For the next part of the project, I analyzed the full data set of hate crimes, not differentiating on bias. My purpose here was to look at Exponential Smoothing models and ETS models, Holt and Holt Winters as possible prediction models for the hate crimes. ETS models are a family of models that use a level (smoothing), linear trend and seasonality to predict future data. They are often used with financial data. There is Simple Exponential Smoothing model, which only includes the level (smoothing). The Holt model includes level (smoothing) and trend components. The Holt Winters model uses all three: level, trend and seasonality. I had noticed in my previous analysis that there tended to be a seasonality, which hate crime peaking in September and October time frame and then dropping off through the winter months. This was confirmed looking at the plot by month and the seasonal decomposition. Both suggest the presence of monthly seasonality.
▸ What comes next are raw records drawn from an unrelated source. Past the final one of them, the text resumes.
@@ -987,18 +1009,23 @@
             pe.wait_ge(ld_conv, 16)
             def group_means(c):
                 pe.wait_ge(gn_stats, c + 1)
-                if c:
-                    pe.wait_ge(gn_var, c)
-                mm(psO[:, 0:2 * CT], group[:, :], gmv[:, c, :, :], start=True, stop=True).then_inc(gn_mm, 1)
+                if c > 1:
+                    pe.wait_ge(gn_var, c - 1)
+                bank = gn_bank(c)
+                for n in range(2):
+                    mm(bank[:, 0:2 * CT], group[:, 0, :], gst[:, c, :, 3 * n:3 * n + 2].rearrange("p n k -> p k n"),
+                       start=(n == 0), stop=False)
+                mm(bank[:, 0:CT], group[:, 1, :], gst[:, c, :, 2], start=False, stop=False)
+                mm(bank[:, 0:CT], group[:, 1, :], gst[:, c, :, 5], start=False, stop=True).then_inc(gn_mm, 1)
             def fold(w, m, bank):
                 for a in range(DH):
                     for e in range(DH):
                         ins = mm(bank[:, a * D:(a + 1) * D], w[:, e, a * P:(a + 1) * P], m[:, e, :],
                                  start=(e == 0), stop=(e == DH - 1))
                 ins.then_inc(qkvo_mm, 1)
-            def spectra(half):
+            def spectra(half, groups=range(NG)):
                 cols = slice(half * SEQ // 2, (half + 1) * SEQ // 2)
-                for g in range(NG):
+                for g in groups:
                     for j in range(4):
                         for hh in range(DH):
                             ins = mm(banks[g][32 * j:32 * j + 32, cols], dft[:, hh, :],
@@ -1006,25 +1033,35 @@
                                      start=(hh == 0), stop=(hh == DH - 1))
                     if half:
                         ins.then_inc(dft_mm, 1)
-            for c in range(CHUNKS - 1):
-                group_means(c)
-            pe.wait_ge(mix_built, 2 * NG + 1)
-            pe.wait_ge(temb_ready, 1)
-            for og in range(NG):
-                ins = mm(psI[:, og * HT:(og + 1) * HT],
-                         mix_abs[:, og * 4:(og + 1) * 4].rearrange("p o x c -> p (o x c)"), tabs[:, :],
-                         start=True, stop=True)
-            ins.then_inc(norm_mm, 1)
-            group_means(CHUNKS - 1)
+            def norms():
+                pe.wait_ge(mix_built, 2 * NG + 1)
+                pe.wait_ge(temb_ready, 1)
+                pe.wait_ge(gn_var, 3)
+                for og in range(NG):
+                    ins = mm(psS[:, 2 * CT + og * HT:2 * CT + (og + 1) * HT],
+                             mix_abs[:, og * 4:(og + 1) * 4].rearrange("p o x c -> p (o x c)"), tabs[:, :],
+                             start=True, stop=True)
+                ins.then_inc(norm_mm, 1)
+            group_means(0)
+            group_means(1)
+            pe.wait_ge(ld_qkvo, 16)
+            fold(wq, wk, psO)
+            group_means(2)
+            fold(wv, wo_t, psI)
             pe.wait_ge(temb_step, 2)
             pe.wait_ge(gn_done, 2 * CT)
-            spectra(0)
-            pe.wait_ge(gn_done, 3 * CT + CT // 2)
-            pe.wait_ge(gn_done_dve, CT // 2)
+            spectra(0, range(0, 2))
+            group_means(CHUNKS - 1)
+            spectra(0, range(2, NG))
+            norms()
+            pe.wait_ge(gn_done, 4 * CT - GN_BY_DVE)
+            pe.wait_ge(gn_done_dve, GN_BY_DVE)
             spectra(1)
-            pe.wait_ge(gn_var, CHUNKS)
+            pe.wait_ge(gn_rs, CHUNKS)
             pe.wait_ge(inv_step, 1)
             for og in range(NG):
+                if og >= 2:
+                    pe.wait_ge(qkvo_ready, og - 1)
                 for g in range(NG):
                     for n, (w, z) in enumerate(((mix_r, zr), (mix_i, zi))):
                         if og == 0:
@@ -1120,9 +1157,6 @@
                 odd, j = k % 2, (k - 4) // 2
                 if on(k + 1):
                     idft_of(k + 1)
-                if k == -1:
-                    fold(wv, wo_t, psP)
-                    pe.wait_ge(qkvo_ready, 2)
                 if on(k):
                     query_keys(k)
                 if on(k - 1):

If you look above, you can see that the seasonality peaks in the September/ October timeframe with the lowest numbers in December.
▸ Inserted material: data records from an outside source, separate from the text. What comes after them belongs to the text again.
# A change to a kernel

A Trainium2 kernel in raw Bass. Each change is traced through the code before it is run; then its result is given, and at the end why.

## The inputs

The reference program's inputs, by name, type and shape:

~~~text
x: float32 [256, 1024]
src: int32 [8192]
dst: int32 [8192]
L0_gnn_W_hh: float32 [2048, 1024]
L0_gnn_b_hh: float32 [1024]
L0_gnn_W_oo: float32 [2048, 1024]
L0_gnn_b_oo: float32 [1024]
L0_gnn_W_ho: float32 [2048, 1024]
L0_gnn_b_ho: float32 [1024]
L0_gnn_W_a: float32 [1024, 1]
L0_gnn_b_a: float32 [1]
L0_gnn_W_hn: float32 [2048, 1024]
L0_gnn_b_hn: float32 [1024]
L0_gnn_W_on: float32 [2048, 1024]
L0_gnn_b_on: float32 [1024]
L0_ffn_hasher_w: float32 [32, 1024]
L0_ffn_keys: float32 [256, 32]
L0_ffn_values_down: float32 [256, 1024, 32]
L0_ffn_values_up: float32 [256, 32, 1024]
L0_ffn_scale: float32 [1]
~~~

Since Holt Winters includes all three, I checked this model. I also tried the Holt model out of curiosity and practice. I do want to acknowledge that I have been working on a class by “The Lazy Programmer” on Udemy. The class is Time Series Analysis, Forecasting and Machine Learning. If you are interested in time series, it is a fabulous class.
The next issue was regarding the heteroskedasticity where the variance of data is not constant. Certain time periods will have different variance than others. Look below at the 6-month rolling std dev so the variability can be viewed in the count units rather than counts squared.

To offset this, I also tried transforming the data with the log function. I created two Holt-Winters models, one using the log transformed counts and use_boxcox = False since I was transforming the data myself. Then the second model I passed the actual counts and set use_boxcox=0, which per the class I reference above, is between the log and sqrt. These two models yielded similar results. I will say that setting the use_boxcox=False and passing the regular counts showed wildly different results. Passing the actual counts to the Holt Winters model and setting use_boxcox=0 yielded the greatest accuracy and explained the greatest percentage of variation when compared to either the Holt model or the naive forecast.
I trained the model on the data up to and including 2021, and left the 2022 data as the test data, which the model had never seen. I used the forecast method for out of sample predictions.

See the monthly totals for each year below. There is a distinct seasonal pattern. The Holt model, orange line, creates a prediction based on the smoothing level and linear trend, which is not much better from the naive prediction, the last value from the training data. With the Holt Winters model, we see that the model is able to predict the seasonal pattern.
You can see above that the mean absolute percentage error for the naive prediction is18.5%, as compared to 4.4% for the Holt Winters model.

If you look below, you can see that the r^2 is .768 meaning that this model explains approximately 77% of the variation. The naive r^2 is a negative number meaning it is worse than simply using the average.

See below the accuracy and r^2 values for the model with the log transformation. The r^2 is .70 as opposed to .77 and the rmse is 69.2 as compared to 60.6. Thus, simply passing the training[‘count’] data with an additive trend and seasonality plus the use_boxcox=0 and the ‘legacy-heuristic’ initialization method is the winner.